The Presence, Implications, and Mitigation of Within-Field Variability on Sports Fields

Abstract

Within-field variability has been a recent topic of interest in sports field management and may influence field safety and playability. However, little is known about the presence, impact, or mitigation of within-field variability; therefore, this thesis aims to add to the growing knowledge. Three independent studies were conducted. The first explored short-term variability of surface hardness, soil moisture, turfgrass cover, and normalized difference vegetation index of a soccer pitch during a nine-day professional soccer tournament in a stadium environment. Surface hardness and soil moisture changed the least, while turfgrass cover changed the most over the course of the tournament. The second study investigated the impact of force reduction within-field variability on collegiate rugby athletes’ peak tibial accelerations using ankle-worn inertial measurement unit (IMU) sensors on natural turfgrass and synthetic turf fields during three athletic maneuvers (drop landing, drop jump, and acceleration-deceleration ability).
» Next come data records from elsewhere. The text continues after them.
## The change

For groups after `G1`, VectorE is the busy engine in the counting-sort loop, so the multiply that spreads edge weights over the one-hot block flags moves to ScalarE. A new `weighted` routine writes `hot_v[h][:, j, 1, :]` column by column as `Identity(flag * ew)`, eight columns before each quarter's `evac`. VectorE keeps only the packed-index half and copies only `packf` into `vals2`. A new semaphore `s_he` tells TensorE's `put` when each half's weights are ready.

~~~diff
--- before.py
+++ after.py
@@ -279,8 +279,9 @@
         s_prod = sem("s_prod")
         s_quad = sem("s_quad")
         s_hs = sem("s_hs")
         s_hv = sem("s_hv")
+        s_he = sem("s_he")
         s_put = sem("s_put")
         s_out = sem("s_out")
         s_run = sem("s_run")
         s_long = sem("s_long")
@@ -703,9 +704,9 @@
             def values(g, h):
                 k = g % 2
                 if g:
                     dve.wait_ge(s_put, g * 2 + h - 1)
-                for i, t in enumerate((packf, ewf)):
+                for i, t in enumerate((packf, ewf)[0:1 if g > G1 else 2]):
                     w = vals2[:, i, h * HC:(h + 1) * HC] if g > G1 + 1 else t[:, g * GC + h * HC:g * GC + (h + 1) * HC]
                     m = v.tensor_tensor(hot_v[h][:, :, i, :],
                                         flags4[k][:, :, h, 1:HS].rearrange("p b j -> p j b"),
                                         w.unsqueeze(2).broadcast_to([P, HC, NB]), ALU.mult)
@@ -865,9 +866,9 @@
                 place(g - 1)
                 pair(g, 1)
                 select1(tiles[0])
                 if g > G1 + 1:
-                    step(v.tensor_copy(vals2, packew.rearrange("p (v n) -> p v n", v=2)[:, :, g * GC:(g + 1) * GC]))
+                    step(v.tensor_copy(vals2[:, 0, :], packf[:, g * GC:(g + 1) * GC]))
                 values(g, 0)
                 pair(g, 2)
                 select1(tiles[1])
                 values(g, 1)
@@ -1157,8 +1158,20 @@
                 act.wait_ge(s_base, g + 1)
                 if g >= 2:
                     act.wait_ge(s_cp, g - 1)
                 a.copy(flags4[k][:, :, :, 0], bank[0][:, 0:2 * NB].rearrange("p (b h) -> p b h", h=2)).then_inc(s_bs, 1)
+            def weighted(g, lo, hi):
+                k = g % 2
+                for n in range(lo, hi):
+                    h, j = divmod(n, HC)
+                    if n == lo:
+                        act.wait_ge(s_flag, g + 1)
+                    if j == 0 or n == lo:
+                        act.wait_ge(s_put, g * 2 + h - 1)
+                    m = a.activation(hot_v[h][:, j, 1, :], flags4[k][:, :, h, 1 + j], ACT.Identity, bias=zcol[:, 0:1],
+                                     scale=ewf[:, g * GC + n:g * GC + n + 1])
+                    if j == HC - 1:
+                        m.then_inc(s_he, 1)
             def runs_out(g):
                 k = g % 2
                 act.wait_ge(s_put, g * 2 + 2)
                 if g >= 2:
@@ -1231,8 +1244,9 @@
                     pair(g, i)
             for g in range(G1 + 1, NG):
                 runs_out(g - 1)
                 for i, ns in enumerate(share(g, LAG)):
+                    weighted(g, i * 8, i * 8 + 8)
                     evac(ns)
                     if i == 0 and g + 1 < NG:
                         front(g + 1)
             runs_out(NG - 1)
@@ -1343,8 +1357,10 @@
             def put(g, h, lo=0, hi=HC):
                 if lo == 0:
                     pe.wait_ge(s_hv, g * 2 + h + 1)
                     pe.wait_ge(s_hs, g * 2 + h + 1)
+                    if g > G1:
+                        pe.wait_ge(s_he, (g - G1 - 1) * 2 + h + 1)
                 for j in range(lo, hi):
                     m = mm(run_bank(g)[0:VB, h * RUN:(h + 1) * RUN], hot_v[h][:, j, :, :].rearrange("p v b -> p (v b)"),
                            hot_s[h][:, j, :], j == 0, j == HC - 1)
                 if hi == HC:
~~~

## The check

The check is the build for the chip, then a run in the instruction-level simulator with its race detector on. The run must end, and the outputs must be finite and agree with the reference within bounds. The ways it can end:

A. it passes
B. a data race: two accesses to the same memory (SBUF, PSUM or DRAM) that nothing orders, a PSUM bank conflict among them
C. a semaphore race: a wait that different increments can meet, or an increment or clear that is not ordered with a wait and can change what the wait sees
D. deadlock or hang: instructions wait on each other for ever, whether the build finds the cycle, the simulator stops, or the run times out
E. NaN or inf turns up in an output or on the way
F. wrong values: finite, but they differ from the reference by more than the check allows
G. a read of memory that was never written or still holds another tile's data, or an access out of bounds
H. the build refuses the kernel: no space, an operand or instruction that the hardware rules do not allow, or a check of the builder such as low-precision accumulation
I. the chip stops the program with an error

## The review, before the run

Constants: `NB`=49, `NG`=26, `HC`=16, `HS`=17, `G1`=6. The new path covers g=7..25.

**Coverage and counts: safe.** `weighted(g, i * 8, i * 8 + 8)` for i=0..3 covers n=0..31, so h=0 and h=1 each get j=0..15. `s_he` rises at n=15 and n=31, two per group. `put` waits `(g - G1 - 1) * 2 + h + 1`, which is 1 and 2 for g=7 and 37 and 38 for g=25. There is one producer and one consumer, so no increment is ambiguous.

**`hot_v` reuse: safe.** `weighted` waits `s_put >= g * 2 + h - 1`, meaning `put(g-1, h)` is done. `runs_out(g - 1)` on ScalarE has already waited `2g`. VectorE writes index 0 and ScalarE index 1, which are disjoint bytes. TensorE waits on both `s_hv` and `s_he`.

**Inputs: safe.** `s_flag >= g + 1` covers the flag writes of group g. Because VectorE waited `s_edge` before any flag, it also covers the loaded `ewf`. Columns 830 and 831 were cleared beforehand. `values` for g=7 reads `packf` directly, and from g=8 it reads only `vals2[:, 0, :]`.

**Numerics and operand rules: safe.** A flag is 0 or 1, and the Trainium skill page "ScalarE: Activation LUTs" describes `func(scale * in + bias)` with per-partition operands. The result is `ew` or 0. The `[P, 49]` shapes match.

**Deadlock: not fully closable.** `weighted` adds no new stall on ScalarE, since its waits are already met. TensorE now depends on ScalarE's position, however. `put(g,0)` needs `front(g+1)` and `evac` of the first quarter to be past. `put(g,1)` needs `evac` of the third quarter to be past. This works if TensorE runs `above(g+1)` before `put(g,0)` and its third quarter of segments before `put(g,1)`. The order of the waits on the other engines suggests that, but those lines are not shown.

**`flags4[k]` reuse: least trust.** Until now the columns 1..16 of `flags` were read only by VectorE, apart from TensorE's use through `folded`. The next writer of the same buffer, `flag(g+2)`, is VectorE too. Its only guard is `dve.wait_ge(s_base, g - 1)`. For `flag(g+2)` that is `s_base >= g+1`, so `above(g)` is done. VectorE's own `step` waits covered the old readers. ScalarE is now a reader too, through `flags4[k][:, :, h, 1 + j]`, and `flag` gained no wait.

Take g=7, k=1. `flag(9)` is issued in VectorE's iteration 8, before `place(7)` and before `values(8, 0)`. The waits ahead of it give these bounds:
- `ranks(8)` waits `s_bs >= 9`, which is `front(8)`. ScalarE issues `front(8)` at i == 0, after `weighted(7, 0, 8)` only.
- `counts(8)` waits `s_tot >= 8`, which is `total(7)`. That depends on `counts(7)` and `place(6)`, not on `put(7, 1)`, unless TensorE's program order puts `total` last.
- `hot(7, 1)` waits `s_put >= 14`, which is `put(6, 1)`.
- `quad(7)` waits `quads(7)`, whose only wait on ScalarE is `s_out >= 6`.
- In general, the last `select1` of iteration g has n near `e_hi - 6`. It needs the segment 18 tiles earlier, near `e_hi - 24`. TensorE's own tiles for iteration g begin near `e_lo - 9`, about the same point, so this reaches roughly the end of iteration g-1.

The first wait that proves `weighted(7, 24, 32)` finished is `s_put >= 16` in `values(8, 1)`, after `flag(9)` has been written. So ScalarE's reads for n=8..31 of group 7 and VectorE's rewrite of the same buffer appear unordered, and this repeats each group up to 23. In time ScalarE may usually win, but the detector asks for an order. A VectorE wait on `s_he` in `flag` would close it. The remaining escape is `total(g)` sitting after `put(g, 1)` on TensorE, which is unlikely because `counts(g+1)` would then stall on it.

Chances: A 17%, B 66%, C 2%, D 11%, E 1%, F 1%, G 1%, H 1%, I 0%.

Peak tibial accelerations were significantly higher in the low force reduction areas compared to high force reduction areas during the drop landing activity on both field types. The peak tibial accelerations were also higher on the low force reduction area for the first landing of the drop jump on the natural turfgrass field. The second landing of the drop jump on natural turfgrass and both landings on the synthetic turf field were not different. No statistical difference was detected for peak tibial accelerations for the acceleration-deceleration ability trial on either field type. The final study investigated the efficacy of precision aerification at mitigating surface hardness consistency during a growing season on fields with a loamy sand or sand-capped rootzone. The triannual blanket and annual precision aerifications resulted in more consistent surface hardness compared to the untreated control on the loamy sand field. The annual and triannual precision aerifications, as well as the triannual blanket aerification, each performed better than the untreated control on the sand-capped rootzone. Results have important implications on field management strategies and athlete biomechanics moving forward.